高田馬場は、江戸時代の高田、現在の西早稲田に存在した馬場です。JR山手線の高田馬場の駅名の由来となった史跡で、高田馬場駅からは早稲田通沿いに東に1キロメートルほど行ったところに在りました。現在はビルが立ち並び、馬場の痕跡は全くありませんが、地図や航空写真を眺めると、馬場の形をトレースするように道路が長方形を形作っており、ここに馬場があったことが分かります。面白いことに、駅名や地名の由来になったにもかかわらず、馬場があった場所は、行政区上の高田馬場の外に存在しています。

高田馬場が築かれたのは寛永十三年(1636年)で、江戸の馬場のうちで最も古いものの一つです。享保年間(1716年~1735年)には、馬場の北側に松並木が植えられ、8軒の茶屋が在ったとされています。馬術の訓練場としてだけでなく、雑司ヶ谷の鬼子母神を参拝する人々が途中に立ち寄る遊び場でもあり、江戸名所図会によれば、賭的、大的、小的、騎射、能囃子、土佐(土佐浄瑠璃)、外記(外記浄瑠璃)、放火(曲芸)等が出て賑わったそうです。また、高田馬場を有名にした出来事に、赤穂四十七士の一人である堀部安兵衛が義理の叔父・菅野六郎左衛門の決闘の助太刀をして名を挙げた「高田馬場の決闘」があります。この事件は、安兵衛が堀部家の養子となる以前のことで、安兵衛はまだ生家の中山姓を名乗っていました。
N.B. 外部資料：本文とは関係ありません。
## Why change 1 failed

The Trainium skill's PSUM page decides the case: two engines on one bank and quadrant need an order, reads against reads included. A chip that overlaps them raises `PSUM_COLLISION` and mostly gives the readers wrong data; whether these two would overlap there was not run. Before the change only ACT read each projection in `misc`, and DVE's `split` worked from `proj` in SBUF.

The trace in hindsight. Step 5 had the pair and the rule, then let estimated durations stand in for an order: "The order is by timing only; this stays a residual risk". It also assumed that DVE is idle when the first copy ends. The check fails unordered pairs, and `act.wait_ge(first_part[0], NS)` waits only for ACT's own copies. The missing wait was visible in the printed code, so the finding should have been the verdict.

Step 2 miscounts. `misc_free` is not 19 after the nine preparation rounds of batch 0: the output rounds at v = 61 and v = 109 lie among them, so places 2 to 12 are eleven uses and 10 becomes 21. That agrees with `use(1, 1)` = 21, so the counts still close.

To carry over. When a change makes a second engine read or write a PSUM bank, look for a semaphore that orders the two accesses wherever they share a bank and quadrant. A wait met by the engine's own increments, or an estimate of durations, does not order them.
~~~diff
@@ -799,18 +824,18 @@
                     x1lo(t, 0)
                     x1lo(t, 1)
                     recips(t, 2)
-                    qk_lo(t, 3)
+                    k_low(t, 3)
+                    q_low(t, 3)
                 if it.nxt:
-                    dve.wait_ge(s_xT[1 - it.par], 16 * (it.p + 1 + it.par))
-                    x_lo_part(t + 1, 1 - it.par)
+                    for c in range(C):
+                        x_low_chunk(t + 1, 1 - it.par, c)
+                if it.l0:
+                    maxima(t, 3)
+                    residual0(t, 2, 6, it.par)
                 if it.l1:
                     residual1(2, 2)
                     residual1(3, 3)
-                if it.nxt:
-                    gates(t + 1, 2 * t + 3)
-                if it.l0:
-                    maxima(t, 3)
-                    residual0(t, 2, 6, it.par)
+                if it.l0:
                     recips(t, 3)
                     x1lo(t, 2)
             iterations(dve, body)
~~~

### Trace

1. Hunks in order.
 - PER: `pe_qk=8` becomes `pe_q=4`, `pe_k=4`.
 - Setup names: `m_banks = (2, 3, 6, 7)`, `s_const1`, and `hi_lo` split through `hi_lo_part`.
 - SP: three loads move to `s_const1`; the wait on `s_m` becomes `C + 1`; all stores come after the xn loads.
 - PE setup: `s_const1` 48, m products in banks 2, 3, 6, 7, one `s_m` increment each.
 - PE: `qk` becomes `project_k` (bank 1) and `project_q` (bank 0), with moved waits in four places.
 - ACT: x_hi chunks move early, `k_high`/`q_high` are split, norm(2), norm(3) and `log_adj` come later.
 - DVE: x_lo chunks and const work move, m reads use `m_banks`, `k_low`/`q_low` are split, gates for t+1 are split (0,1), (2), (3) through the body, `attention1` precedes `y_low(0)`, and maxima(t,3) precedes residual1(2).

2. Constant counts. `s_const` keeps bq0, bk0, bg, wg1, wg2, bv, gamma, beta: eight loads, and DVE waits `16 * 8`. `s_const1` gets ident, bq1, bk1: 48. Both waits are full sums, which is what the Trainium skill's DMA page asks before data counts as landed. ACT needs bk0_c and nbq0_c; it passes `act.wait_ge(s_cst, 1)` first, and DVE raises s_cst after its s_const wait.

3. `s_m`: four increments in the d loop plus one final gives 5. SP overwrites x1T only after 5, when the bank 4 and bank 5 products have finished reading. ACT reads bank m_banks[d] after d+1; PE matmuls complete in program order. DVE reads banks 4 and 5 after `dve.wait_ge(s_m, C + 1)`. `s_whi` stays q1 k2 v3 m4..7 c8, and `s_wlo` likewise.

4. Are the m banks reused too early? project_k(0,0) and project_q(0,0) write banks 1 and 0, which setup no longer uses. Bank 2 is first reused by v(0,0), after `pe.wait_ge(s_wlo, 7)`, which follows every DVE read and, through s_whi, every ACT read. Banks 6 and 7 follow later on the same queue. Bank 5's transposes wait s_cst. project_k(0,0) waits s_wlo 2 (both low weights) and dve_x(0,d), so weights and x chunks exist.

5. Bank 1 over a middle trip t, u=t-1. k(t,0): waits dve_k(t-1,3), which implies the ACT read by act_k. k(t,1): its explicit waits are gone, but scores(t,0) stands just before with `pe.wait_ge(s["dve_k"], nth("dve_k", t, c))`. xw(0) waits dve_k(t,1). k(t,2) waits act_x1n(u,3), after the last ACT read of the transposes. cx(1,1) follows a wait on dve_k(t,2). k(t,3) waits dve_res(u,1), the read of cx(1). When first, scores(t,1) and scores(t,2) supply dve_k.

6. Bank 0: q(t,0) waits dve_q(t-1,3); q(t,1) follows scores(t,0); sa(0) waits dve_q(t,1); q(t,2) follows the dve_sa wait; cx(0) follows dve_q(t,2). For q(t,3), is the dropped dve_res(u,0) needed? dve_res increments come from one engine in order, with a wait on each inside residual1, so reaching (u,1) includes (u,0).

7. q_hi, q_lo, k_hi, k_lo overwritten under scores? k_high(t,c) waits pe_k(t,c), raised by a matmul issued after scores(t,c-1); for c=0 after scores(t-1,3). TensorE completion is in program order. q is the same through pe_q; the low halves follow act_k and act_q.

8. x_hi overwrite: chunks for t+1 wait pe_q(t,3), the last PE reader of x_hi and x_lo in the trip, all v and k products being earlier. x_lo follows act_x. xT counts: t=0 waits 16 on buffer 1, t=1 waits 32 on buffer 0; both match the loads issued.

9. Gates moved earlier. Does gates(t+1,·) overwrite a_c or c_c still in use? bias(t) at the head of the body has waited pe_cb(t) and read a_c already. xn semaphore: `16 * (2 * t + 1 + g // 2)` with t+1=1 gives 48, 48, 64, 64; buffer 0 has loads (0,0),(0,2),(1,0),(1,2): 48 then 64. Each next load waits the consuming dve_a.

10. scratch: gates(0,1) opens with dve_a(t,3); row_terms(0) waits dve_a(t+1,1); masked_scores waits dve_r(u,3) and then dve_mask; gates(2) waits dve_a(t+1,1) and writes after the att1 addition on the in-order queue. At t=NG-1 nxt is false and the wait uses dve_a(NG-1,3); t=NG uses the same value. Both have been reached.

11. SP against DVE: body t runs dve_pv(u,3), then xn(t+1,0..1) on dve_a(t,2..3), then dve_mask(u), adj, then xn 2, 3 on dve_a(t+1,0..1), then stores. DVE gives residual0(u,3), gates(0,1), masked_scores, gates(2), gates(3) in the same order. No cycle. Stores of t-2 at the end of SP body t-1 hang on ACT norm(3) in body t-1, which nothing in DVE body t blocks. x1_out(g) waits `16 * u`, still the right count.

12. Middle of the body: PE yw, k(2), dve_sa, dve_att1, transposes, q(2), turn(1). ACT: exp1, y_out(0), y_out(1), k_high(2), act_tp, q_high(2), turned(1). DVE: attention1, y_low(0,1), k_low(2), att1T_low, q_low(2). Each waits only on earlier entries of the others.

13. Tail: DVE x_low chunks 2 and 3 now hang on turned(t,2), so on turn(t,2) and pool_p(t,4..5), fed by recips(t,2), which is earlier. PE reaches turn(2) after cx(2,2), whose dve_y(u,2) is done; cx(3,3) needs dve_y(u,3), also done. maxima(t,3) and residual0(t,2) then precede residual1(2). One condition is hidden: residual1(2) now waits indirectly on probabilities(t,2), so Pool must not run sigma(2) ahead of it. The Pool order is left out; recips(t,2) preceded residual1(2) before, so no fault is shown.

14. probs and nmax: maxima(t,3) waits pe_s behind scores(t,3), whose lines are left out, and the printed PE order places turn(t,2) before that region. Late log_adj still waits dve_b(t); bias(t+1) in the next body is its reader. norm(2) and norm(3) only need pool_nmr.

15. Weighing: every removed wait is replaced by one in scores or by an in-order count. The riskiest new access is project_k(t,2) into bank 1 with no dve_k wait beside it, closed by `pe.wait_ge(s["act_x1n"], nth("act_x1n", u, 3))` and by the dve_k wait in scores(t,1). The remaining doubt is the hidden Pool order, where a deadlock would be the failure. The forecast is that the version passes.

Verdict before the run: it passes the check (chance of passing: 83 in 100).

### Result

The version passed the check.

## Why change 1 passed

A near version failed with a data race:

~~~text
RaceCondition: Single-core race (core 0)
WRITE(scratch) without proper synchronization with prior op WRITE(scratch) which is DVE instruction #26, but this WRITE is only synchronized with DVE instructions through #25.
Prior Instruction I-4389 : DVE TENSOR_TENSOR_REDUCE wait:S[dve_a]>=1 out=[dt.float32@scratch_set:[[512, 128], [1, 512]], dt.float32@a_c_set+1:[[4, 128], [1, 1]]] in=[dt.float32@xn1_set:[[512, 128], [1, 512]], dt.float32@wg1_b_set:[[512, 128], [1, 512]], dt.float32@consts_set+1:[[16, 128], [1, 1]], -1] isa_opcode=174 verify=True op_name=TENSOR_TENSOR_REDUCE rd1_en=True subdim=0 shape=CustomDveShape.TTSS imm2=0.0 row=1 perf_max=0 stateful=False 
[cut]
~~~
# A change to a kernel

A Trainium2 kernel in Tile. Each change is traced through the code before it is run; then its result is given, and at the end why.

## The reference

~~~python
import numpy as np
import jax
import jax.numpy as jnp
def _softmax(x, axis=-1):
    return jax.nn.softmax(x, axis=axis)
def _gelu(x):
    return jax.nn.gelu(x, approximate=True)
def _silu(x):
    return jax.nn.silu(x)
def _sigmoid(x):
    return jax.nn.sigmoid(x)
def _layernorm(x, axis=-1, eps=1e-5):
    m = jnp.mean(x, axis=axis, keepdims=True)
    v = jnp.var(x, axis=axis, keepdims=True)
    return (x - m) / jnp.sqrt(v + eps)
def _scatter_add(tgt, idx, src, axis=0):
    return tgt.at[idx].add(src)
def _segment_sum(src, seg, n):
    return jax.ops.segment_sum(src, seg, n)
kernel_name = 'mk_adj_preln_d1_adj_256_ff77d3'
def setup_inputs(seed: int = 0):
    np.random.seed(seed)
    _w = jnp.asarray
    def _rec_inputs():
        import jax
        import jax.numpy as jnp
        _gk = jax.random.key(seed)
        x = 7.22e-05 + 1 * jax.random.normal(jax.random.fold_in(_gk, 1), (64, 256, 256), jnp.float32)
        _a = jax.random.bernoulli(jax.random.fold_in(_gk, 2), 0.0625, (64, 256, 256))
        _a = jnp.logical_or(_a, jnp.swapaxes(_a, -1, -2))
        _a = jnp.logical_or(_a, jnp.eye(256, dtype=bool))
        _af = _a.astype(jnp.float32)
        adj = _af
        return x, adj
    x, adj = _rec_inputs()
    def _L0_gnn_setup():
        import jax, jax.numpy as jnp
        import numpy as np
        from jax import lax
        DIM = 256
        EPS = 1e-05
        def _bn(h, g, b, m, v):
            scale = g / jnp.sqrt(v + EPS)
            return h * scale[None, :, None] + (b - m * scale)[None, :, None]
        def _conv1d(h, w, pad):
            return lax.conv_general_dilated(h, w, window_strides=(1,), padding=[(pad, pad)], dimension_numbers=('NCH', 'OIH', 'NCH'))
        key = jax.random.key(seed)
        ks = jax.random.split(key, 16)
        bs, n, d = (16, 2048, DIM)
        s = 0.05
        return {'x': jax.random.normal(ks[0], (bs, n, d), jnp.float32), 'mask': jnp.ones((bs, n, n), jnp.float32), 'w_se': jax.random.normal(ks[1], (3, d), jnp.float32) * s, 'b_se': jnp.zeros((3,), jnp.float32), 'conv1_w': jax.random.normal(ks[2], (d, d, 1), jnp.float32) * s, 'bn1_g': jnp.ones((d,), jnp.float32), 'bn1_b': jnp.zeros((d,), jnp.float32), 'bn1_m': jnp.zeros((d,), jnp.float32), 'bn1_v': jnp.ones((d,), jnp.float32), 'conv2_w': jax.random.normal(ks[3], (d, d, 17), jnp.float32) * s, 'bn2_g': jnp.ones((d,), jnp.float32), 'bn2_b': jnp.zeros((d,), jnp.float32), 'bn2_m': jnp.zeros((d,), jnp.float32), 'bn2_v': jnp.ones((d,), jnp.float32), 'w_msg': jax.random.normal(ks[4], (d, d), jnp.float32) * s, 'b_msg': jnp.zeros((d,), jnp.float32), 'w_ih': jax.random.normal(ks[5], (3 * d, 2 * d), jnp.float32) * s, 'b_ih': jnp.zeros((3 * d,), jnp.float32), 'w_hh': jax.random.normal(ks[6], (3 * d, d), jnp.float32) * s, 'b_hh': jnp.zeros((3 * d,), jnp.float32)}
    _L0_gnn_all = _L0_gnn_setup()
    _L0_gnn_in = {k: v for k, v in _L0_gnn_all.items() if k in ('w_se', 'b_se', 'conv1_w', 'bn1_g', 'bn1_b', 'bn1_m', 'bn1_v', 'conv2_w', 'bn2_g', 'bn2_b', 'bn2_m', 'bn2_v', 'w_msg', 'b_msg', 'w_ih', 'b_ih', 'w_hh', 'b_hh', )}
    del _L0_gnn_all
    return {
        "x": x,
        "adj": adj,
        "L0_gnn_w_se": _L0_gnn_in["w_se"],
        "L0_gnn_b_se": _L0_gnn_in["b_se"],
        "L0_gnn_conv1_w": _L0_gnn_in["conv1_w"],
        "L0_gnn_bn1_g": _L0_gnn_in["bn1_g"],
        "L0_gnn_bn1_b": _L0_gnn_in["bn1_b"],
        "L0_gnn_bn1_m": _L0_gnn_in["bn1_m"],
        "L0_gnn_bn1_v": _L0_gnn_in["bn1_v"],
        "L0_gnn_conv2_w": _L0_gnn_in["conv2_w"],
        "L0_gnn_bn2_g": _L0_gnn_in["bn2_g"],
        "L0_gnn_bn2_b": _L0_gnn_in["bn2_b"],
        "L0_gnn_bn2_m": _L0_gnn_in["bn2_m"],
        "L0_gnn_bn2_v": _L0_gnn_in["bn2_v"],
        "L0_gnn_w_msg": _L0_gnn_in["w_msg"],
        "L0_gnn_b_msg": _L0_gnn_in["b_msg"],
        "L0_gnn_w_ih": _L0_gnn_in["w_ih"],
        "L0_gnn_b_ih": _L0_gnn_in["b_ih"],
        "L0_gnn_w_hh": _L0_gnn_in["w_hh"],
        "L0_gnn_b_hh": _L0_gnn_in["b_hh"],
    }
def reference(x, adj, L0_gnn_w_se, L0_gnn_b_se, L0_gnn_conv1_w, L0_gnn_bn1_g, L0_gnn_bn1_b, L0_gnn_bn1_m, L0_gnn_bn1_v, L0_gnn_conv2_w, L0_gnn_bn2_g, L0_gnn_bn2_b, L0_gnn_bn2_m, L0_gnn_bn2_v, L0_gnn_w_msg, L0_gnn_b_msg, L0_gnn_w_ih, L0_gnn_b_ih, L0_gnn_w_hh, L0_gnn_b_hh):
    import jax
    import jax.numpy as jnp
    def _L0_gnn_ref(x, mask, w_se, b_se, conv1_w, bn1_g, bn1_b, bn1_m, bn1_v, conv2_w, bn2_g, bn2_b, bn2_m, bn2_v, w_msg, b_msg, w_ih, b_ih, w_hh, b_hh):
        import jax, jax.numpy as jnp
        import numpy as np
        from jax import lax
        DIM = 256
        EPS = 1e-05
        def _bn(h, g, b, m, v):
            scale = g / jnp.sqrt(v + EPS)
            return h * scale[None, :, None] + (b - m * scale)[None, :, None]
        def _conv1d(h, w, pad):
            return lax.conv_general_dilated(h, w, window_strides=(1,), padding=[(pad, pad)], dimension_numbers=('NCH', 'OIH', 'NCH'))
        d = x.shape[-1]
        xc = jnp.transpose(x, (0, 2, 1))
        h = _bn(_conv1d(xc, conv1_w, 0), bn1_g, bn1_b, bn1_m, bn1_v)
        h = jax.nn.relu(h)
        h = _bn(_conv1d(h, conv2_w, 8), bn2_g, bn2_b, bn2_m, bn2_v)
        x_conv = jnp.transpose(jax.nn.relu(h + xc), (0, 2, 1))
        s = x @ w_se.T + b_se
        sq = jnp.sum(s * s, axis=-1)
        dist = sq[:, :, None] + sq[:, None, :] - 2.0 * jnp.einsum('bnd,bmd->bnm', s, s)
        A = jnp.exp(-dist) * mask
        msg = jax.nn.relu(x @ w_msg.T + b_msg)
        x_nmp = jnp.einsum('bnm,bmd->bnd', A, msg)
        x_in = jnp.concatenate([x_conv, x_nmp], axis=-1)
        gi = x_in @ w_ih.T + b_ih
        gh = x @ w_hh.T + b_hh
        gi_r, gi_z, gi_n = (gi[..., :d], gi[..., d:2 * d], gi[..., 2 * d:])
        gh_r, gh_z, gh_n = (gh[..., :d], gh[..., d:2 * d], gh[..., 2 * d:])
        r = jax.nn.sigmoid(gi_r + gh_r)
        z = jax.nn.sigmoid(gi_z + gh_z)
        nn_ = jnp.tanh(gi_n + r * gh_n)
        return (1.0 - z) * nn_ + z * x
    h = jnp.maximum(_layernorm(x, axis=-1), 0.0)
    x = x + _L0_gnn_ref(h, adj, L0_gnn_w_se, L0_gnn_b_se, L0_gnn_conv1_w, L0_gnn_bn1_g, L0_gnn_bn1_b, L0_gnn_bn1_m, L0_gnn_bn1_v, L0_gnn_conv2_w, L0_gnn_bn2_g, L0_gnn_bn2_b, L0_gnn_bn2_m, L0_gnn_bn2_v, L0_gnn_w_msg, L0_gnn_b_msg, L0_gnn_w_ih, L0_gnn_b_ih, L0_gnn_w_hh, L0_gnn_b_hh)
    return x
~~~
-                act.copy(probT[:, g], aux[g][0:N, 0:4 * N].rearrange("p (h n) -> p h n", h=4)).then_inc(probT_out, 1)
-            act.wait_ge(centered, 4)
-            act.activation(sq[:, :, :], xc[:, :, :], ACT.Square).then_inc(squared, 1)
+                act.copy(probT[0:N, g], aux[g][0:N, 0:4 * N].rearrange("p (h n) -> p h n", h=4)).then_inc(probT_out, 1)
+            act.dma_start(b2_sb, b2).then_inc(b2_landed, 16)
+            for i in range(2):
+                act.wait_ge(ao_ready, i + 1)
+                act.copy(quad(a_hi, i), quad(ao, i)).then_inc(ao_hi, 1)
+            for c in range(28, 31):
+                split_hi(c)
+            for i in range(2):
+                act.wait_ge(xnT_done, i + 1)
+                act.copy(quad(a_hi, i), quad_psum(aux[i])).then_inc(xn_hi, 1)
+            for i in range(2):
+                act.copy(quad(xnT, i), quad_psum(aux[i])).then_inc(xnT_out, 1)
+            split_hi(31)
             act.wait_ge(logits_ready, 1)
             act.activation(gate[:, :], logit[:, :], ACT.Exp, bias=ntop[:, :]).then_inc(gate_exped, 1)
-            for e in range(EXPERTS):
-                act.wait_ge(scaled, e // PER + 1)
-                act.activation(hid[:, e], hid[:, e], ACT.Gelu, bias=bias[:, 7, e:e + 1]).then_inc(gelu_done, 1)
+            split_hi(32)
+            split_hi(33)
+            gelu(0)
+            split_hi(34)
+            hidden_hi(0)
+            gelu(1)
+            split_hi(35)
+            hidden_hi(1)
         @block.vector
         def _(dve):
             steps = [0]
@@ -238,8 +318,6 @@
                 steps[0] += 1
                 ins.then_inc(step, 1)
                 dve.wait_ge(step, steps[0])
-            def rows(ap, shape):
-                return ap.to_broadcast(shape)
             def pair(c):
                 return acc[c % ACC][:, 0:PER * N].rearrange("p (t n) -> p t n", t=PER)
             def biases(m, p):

高田馬場が登場する時代小説の一つには、堀部安兵衛の少年時代から吉良邸討入りまでを痛快に記した「堀部安兵衛(上)、(下)」(池波正太郎著、新潮社)があります。「堀部安兵衛」は、池波作品の中でも、傑作の一つに数えるに相応しい作品で、特に高田馬場の決闘の場面は、同作品の中で最も素晴らしい部分と言えます。

 

高田馬場が登場するその他の作品

  • 鬼平犯科帳(七)、隠居金七百両、池波正太郎著、文藝春秋
  • 鬼平犯科帳(二十二)、法妙寺の九十郎、池波正太郎著、文藝春秋
  • おもかげ橋、葉室麟著、幻冬社

 

高田馬場(西早稲田交差点にある説明板) 東京都新宿区西早稲田3-1−1
東京メトロ東西線早稲田駅から約750m 徒歩約10分
JR・東京メトロ東西線高田馬場駅から約1.2㎞ 徒歩約15分

 

西早稲田交差点から眺めるかつての高田馬場。西早稲田交差点が馬場の東南の角にあたる。